Nearly 20 have reduced their tuitions over the last three years, according to the National Association of Independent Colleges and Universities. That’s after a decade in which college tuition and fees rose 63 percent, or three times the rate of everything else tracked by the U.S. Bureau of Labor Statistics’ Consumer Price Index. Almost seven in 10 parents said in a survey that they had eliminated colleges from consideration for their children because of the cost.

Cutting the price is one way to compete for a dwindling supply of students. Other small four-year institutions are also negotiating deals with community colleges to smooth a path for transfers that many previously filled with obstacles.

Small colleges are also looking for new sources of revenue. If they have graduate divisions, they’re expanding them. To reduce costs, a few are cutting money-losing programs.

Liberal arts colleges, which have the extra burden of persuading students that they can get jobs when they graduate, are doubling down on professional development and adding high-demand programs; Hiram College in Ohio, for example, which by 2014 was deeply in debt, dropped majors including art history, music, philosophy and religion and added sport management and international studies in an approach it calls “the new liberal arts.”

Dominican University in California has teamed up with a coding academy called the Make School to offer a minor in computer science; Make School students, in exchange, can get Dominican bachelor’s degrees in applied computer science.

“Those colleges and universities that survive are likely to be not the ones with the biggest endowments but the ones that are the most creative and … the most entrepreneurial,” said Brian Mitchell, the former president of Bucknell University and the author of “How to Run a College,” who is now a consultant to many struggling institutions.

Nichols has been doing some of all of these things, showing that there are still ways to improve efficiency in higher education, but also how — even on a campus where the process has been notably transparent — there can be opposition and anxiety.

It has hired students instead of an outside vendor to staff its call center, saving $150,000 a year; combined financial aid into student financial services to save $50,000; moved digital marketing in house to save another $100,000; negotiated cheaper health insurance premiums; and increased the number of freshmen who return for sophomore year from a low of 62 percent in 2012 to 74 percent today. (The national average for private, nonprofit colleges is 82 percent.)

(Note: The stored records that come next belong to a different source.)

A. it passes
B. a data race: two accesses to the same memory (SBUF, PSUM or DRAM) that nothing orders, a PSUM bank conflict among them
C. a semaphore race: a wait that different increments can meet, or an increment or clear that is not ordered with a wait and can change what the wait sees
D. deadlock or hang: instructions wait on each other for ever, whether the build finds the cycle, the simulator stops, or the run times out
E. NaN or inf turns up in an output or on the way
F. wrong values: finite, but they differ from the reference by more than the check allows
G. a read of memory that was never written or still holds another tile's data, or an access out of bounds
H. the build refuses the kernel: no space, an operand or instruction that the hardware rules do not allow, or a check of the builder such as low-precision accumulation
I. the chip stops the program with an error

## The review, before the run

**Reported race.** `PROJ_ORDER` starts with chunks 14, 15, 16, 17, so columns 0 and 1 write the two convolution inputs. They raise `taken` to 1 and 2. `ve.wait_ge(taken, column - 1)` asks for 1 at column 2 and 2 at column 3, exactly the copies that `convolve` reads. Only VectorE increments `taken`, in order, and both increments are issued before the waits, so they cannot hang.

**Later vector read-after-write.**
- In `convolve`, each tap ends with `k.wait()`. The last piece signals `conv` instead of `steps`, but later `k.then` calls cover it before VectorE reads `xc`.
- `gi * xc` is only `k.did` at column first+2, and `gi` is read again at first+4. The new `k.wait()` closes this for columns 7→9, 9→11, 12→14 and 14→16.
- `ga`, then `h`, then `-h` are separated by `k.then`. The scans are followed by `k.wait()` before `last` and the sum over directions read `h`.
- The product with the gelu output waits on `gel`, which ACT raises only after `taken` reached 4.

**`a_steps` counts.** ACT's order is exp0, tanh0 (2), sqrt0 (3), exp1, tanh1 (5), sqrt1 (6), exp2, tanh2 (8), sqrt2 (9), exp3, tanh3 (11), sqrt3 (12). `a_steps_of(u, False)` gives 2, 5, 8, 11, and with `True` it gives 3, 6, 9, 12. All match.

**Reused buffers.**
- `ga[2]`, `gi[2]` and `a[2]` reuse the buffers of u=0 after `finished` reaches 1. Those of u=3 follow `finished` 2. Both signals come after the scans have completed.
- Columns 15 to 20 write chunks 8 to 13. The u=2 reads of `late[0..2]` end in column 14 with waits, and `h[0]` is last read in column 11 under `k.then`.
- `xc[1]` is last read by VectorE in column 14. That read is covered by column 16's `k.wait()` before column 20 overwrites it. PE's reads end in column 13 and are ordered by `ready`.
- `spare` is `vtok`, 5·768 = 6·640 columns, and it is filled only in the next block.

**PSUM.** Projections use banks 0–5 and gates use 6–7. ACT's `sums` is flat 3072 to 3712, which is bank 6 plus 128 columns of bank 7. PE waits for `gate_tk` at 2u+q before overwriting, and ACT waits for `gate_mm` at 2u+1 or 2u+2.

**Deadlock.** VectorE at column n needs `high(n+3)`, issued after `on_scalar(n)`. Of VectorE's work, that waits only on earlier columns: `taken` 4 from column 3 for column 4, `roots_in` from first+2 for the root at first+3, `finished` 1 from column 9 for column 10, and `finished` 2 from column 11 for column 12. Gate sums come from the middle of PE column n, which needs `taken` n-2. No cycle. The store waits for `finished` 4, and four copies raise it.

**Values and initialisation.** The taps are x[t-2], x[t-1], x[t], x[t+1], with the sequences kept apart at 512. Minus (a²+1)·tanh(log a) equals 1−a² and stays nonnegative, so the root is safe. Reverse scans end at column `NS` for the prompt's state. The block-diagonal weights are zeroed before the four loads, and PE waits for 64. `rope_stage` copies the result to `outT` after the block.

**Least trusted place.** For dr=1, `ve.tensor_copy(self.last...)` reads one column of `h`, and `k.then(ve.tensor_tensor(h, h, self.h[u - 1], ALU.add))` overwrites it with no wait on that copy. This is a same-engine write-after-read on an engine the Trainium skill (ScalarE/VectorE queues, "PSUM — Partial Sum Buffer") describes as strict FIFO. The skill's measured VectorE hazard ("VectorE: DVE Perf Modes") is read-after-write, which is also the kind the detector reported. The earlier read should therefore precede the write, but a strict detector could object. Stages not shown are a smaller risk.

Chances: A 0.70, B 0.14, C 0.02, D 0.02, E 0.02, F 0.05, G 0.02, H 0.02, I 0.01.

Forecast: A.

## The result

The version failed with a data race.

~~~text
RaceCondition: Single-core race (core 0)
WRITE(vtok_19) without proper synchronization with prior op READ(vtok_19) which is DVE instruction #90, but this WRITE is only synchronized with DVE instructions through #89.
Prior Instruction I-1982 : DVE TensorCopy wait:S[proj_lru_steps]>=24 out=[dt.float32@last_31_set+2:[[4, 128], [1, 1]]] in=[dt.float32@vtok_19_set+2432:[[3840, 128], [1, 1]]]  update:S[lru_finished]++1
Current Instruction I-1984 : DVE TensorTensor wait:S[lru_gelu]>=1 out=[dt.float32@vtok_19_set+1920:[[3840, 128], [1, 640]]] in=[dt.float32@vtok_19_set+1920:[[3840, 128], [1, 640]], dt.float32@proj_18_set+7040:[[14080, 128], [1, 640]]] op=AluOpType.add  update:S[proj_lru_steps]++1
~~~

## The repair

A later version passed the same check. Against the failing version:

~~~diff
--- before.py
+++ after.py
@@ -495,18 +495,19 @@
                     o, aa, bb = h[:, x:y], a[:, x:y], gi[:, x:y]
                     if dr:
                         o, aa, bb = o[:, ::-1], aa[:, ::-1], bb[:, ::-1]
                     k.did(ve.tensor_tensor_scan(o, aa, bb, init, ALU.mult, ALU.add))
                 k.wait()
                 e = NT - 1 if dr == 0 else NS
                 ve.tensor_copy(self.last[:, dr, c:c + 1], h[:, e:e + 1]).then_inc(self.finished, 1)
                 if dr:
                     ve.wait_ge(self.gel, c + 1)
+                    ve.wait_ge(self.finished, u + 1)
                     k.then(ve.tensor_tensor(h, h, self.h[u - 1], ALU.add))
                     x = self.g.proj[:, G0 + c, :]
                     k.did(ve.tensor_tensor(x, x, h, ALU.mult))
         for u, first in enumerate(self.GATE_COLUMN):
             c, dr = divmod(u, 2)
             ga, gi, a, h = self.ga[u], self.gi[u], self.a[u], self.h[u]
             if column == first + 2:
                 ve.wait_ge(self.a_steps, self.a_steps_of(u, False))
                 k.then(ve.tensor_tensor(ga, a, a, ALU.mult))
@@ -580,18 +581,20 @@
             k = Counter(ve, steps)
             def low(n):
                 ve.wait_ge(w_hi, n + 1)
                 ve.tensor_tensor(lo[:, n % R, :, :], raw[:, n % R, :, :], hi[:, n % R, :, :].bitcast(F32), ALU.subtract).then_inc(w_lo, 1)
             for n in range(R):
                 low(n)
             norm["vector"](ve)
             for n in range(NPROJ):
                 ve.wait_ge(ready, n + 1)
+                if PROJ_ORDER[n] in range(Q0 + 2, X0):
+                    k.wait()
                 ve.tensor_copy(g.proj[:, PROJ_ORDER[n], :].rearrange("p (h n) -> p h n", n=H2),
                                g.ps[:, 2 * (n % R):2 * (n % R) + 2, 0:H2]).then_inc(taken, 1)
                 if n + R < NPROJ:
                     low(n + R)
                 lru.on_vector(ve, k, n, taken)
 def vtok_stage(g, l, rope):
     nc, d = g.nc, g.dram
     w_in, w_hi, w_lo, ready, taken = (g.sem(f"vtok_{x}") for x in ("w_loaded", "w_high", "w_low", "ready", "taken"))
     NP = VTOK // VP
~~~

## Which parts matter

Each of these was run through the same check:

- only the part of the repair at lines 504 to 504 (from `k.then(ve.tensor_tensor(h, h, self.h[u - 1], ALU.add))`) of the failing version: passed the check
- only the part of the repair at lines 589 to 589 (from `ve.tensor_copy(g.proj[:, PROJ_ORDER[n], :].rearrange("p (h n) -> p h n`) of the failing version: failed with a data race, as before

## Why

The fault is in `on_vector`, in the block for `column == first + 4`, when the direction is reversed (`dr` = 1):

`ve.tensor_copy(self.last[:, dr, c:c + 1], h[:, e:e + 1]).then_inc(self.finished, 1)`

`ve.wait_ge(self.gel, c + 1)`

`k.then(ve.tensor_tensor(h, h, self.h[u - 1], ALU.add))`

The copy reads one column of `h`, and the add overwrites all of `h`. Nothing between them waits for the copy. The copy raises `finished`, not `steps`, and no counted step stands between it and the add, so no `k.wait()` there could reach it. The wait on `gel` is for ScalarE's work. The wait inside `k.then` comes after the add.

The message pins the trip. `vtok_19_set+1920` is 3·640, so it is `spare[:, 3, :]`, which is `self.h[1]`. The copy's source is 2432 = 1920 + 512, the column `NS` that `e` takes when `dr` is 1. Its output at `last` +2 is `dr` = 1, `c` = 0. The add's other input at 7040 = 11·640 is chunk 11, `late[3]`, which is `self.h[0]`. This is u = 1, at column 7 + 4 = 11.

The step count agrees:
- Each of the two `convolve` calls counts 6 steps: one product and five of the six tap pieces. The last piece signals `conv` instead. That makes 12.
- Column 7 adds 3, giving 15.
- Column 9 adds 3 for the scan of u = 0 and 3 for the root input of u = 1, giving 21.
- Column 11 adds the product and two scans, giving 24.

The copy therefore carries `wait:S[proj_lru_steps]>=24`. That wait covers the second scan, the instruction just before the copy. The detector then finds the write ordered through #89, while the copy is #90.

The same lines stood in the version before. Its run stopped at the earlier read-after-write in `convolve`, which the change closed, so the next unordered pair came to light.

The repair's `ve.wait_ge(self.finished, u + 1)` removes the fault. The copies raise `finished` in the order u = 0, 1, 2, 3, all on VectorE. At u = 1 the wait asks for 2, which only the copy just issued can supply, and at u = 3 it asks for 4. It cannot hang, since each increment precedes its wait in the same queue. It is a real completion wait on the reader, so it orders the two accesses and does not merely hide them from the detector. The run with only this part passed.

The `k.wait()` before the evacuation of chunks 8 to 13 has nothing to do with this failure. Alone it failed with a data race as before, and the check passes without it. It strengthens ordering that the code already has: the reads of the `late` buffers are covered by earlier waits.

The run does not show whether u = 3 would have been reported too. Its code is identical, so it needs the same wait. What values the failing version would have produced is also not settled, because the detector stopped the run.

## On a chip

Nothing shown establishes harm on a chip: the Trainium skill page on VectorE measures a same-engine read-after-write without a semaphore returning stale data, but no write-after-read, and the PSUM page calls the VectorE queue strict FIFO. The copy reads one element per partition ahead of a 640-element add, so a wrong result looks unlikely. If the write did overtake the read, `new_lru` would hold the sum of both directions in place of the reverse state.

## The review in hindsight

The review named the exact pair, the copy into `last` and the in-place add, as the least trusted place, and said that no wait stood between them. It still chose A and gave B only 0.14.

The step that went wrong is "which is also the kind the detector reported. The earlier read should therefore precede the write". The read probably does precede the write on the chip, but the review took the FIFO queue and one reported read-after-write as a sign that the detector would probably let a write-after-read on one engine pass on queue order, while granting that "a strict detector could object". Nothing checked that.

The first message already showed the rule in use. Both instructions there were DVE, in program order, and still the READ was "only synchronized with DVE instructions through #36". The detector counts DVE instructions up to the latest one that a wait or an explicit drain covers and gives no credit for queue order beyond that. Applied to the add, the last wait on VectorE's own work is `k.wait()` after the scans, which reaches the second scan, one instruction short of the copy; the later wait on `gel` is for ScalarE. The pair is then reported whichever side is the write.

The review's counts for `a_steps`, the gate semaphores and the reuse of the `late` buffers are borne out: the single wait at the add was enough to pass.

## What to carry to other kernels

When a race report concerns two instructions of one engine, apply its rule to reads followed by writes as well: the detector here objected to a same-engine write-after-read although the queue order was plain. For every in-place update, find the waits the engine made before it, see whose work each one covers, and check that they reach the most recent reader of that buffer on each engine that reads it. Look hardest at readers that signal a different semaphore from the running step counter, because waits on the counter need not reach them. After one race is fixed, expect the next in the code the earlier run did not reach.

The college, which focuses on business, has survived hardship before. Founded in 1815, it closed altogether between 1909 and 1931 before reopening as a junior college for men, became a four-year school in 1958, decided to go co-ed in 1970 and started to add graduate programs in 1974. It ran up operating losses and went into debt in the late 1990s, a time when its enrollment dropped by 26 percent.

Applications fell again in 2017, but have since recovered, and the college exceeded its enrollment goals this year. Financial documents show it now has a positive cash flow, with revenues exceeding expenses by nearly $5 million, though Engelkemeyer said more work is needed for Nichols to stay healthy.

She has opened the books to faculty and students, holding meetings with them complete with PowerPoint presentations in which she’s spoken frankly about the problems. “You have no doubt read or heard about the challenges facing private colleges,” she wrote in a blunt memo to the campus. “Nichols College is not immune to these issues.”

Some of that transparency has prompted pushback. Engelkemeyer conceded that it still takes time to change an academic culture that has enjoyed an almost uninterrupted supply of students since she started teaching in 1990.

“There were more students than there were seats,” Engelkemeyer said. “You could raise tuition 10 percent and nobody batted an eye.”

Faculty may have been slow to recognize that those days are over, but most do now, said Erika Smith, who teaches international business and political science — especially after Nichols hired one of the professors laid off from Mount Ida. “That becomes a very sort of personal experience as a colleague,” Smith said. “The more those things happen, the more the reality sort of sets in.”